Tue January 19, 2010 - Southeast Edition
Construction Equipment Guide


VICKSBURG, Miss. (AP) Vicksburg and Warren County officials have endorsed a project to test whether the waters of the Mississippi River can be used to produce hydroelectric power.

Free Flow Power Corp., based in Gloucester, Mass., has proposed sinking energy-generating turbines in the river near Vicksburg. It has applied for a $750,000 grant from the Mississippi Development Authority (MDA).

The Vicksburg Post said the company is not seeking financial support from local governments as part of the MDA application.

Robert Crear, a retired brigadier general with the U.S. Army Corps of Engineers, told city and county officials that the company was open to talking about selling portions of electricity to local governments, preferably later in the federal permitting process.

Free Flow is one of two turbine developers that have applied to the Federal Energy Regulatory Commission to use river currents to spin turbines and make about 20 kilowatts of electricity. Officials said that is not enough to serve an entire city but could supplement an existing power grid.

Crear, a member of Free Flow’s board of directors, said a pilot project in Vicksburg “would show the technology works.”

A grant should be awarded in March and would pay 75 percent of costs to sink a turbine near a riverside industry, with the company picking up 25 percent.

Crear said Free Flow is in talks with two companies with “riverside frontage” for access to the river. The company would expect construction to take six months.

“This is unique and exciting technology,” Mayor Paul Winfield said Jan. 4. “Most of us in the city of Vicksburg know that we haven’t utilized our river to its fullest potential. This is an excellent way to do it, through this type of green technology.”

Full licensing is expected by 2012 for turbines proposed at 55 sites on the Mississippi south of St. Louis. Two are situated in Warren County, near the Brunswick community and another south of Vicksburg near Davis Island.
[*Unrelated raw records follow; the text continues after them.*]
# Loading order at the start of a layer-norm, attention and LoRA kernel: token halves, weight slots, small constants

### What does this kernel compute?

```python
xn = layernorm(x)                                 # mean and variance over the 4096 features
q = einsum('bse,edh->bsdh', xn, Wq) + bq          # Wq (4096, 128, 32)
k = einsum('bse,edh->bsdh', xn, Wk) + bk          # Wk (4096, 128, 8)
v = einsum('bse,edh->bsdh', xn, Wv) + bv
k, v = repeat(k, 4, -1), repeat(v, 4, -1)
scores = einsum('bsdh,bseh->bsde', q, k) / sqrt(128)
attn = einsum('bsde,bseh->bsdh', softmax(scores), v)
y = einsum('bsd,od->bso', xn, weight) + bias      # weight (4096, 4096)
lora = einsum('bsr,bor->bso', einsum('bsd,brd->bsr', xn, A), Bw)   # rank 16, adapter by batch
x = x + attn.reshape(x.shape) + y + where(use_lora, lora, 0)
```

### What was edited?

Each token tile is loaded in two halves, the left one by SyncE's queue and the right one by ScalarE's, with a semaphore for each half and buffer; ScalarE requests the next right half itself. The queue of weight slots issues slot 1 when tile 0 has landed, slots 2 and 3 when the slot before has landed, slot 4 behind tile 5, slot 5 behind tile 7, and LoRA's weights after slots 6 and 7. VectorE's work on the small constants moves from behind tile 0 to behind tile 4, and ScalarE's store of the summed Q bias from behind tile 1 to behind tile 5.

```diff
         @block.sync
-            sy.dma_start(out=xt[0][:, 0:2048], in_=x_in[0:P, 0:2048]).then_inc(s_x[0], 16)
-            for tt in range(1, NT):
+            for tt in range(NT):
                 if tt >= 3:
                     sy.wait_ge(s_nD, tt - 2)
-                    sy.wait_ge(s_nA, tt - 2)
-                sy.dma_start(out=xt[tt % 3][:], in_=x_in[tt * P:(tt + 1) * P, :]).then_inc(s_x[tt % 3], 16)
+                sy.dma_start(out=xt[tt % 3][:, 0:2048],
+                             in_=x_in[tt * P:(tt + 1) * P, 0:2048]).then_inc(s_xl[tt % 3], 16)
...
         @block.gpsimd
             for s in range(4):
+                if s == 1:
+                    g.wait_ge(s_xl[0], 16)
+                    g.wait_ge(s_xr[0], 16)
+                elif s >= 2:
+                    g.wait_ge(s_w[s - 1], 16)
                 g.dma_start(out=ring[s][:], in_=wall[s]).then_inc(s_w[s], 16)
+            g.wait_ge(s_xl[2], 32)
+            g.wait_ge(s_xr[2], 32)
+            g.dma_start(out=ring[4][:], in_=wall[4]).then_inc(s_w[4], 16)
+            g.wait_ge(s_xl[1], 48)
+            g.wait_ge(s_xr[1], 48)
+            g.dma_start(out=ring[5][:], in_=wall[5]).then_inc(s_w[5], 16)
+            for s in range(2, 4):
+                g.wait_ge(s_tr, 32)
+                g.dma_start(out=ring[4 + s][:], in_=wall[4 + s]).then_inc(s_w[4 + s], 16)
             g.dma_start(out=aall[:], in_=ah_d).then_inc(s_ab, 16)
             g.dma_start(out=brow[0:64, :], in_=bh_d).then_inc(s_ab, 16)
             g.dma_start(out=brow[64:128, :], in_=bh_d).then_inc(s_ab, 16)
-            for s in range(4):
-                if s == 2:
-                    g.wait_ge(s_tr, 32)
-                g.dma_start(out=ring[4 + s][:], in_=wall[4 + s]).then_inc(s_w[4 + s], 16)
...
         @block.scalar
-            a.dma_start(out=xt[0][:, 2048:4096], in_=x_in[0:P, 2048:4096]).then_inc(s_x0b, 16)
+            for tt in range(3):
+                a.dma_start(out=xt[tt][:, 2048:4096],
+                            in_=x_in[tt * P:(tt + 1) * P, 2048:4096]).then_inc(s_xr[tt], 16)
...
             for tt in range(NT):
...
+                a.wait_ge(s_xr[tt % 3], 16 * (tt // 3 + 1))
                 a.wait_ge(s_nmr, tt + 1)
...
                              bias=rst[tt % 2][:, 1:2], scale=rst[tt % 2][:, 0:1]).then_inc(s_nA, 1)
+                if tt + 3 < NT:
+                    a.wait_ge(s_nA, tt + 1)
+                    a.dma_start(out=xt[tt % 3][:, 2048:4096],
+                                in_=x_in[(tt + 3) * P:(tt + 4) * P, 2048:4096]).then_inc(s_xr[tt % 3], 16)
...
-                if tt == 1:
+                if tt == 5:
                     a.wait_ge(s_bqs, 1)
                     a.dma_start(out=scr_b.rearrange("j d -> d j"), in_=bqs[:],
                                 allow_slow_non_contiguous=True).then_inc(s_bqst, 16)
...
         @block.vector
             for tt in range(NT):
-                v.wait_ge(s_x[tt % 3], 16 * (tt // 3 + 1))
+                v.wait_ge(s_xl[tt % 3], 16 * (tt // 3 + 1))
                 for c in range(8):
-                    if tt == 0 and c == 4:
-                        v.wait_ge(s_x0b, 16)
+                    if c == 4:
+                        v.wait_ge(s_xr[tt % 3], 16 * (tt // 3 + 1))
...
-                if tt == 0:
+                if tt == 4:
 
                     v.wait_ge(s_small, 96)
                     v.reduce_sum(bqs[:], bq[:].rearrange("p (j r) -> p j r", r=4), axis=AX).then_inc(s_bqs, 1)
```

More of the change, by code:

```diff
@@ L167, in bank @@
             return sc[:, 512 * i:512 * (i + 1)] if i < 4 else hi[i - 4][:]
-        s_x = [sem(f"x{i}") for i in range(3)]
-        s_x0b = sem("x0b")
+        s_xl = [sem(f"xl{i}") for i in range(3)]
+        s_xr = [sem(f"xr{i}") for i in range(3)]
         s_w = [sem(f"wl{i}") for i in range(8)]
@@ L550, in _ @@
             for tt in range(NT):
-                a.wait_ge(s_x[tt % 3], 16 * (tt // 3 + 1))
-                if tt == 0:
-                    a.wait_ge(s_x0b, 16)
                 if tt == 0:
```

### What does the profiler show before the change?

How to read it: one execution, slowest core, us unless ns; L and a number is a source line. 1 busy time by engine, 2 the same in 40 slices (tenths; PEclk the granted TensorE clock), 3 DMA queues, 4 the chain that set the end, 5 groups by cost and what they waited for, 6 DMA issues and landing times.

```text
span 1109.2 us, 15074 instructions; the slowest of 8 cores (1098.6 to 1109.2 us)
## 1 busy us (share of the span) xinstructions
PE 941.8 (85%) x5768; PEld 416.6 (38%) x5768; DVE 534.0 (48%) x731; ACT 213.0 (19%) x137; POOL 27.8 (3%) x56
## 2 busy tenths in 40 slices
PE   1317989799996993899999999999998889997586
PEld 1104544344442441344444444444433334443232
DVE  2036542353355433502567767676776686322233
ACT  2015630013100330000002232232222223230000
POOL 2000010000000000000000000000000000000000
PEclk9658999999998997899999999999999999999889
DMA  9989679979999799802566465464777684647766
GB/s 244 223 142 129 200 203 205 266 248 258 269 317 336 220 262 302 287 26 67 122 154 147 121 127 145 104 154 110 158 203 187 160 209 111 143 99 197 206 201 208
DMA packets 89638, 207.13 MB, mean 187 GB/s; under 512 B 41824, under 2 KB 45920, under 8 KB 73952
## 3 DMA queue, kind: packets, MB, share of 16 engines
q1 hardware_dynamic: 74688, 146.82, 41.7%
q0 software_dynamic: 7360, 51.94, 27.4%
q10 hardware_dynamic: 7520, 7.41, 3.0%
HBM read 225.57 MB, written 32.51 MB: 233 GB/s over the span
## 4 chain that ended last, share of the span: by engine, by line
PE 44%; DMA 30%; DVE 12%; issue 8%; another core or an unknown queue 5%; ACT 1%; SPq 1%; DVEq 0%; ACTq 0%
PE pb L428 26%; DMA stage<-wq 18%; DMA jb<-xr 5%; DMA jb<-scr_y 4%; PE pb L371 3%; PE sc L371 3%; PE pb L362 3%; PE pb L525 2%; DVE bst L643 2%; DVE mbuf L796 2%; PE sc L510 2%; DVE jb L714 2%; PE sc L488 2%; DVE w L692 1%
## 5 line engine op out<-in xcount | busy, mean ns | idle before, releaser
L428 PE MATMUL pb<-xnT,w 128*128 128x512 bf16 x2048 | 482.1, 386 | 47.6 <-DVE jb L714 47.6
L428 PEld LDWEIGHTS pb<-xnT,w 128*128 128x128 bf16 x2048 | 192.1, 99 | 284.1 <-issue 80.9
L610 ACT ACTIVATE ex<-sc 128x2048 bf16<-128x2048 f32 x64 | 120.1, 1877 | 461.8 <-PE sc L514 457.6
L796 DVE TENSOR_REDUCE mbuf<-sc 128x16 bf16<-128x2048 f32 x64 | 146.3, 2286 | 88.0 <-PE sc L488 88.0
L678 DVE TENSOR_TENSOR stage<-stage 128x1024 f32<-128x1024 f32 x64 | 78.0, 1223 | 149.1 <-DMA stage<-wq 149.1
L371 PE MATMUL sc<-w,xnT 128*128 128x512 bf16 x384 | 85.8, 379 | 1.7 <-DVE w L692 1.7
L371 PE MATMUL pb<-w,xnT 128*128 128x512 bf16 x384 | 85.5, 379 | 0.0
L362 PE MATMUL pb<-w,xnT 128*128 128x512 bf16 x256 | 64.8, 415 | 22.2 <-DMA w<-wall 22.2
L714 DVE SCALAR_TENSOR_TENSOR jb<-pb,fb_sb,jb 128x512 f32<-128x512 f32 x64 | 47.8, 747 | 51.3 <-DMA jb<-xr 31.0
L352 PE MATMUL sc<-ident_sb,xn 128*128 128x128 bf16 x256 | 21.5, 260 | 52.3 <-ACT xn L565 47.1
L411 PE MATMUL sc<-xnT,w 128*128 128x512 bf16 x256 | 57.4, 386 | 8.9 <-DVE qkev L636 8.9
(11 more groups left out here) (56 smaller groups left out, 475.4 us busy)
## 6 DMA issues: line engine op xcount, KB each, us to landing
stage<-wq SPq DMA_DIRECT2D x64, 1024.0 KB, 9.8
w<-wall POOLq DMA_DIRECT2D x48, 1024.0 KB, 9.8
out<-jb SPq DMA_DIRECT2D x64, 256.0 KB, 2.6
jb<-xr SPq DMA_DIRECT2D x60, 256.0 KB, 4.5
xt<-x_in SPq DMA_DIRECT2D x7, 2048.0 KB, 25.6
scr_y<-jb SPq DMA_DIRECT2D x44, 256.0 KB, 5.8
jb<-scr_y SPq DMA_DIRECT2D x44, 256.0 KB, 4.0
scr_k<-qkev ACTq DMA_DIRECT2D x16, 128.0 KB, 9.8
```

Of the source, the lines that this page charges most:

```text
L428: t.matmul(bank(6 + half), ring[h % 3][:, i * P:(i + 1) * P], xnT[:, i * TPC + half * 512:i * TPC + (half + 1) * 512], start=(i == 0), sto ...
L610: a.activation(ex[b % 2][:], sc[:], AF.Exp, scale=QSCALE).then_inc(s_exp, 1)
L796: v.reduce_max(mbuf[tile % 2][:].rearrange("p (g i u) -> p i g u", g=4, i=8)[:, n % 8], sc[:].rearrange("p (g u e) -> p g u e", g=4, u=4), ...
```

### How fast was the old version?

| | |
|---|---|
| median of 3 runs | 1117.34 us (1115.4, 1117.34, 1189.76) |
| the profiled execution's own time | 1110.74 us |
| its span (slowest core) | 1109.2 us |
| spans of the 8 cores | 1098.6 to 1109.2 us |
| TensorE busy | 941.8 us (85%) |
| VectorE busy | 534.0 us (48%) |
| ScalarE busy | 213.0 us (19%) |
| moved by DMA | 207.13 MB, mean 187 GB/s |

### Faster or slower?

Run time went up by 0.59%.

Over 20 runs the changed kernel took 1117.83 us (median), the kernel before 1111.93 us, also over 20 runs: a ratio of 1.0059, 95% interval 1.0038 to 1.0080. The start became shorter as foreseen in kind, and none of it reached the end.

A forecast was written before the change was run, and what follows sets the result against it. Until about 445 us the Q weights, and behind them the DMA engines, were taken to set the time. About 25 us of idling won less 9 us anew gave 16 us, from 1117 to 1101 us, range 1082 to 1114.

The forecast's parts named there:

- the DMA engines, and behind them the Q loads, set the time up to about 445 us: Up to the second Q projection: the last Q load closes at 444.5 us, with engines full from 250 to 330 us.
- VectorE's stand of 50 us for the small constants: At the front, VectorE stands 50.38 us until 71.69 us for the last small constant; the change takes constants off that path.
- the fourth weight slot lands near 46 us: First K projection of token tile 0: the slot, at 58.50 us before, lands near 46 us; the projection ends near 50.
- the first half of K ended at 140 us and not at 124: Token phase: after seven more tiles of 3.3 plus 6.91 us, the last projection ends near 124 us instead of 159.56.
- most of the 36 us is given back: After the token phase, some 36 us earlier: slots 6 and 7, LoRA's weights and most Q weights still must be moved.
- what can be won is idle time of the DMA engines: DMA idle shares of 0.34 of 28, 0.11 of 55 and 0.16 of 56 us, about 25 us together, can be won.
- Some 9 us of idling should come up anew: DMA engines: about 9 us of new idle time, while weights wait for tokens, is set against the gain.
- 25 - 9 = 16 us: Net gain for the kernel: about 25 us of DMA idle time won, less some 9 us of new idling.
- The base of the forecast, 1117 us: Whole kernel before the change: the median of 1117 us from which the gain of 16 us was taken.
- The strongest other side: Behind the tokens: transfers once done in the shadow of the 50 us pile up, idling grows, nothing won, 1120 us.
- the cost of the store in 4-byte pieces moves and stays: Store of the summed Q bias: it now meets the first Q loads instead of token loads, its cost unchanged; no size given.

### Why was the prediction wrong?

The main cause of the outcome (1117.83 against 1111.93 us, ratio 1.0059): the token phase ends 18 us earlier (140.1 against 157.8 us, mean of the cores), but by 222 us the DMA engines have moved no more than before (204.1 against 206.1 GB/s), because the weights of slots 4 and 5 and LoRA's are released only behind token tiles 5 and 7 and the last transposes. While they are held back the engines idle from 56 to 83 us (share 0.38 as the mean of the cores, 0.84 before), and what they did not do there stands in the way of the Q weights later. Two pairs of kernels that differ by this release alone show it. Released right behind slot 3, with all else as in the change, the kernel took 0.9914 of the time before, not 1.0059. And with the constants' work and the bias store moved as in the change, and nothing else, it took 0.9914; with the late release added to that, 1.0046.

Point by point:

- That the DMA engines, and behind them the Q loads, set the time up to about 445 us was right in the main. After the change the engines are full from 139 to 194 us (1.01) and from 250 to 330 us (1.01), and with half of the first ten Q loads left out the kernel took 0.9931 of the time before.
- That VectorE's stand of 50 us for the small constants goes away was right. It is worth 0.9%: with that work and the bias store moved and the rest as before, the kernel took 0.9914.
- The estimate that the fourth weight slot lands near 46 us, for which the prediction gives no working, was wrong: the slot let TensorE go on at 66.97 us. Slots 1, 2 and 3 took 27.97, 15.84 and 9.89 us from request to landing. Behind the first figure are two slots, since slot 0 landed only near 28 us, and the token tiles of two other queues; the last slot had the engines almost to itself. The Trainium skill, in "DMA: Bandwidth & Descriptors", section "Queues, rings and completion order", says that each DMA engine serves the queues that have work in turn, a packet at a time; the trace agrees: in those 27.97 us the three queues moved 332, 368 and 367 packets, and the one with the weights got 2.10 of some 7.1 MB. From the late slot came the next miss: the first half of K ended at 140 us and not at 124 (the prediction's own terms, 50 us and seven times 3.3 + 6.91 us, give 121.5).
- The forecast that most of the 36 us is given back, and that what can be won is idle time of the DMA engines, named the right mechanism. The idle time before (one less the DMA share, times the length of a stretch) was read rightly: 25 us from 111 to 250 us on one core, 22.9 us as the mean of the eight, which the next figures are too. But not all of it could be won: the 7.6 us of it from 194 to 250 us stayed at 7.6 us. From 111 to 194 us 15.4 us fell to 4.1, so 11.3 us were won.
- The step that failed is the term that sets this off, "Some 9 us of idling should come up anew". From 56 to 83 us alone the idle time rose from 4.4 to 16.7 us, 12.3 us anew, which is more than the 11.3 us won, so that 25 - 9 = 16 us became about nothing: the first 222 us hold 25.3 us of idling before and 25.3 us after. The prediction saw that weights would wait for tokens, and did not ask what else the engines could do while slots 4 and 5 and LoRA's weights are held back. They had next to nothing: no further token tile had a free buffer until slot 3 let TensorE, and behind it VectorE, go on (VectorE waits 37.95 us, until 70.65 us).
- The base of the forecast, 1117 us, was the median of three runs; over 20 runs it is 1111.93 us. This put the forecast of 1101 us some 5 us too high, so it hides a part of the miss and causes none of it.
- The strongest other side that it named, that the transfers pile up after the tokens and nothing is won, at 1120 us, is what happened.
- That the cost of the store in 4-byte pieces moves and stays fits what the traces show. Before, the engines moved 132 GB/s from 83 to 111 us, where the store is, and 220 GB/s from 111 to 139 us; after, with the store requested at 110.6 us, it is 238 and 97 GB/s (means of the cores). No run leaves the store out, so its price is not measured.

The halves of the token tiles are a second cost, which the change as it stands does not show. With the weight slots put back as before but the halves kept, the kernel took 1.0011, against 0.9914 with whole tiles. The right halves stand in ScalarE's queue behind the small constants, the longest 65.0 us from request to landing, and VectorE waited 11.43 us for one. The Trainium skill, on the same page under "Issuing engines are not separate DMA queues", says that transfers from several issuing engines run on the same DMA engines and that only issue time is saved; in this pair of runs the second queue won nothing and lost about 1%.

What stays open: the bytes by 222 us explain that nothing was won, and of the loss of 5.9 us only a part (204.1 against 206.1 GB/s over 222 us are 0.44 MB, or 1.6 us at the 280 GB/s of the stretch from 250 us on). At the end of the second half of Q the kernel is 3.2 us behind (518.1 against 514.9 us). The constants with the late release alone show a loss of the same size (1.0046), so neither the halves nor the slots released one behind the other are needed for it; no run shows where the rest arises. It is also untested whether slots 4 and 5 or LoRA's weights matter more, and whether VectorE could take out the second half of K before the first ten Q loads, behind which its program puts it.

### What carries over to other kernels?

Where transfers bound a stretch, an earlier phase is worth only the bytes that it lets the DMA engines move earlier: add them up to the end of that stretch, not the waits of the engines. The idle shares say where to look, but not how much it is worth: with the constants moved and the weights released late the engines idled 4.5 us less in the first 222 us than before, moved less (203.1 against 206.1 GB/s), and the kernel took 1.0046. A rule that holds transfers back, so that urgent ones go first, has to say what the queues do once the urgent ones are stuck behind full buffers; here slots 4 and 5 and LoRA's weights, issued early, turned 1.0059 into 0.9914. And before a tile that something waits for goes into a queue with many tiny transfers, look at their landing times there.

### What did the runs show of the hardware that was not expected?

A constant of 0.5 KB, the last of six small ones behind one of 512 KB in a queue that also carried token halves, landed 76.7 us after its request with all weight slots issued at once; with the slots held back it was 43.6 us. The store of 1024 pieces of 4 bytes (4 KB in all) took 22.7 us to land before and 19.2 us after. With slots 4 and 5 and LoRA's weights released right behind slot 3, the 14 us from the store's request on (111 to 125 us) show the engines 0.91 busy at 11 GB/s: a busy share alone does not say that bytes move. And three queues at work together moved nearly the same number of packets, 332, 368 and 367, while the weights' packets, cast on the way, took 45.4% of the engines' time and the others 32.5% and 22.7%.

Crear said turbines would be placed or suspended in the stream below the navigation channel to avoid interference from shipping, with the pilot project to be placed on a floatable mount.

Issaquena County has an agreement with Louisiana-based MARMC Enterprises to share power sales from a pair of 5-megawatt turbines proposed in the river near Fitler Bend and Addie.

A third turbine developer Hydro Green Energy, plans two turbines on the Tennessee-Tombigbee River after permits secured last year for Vicksburg and Vidalia, La., were surrendered and plans shifted.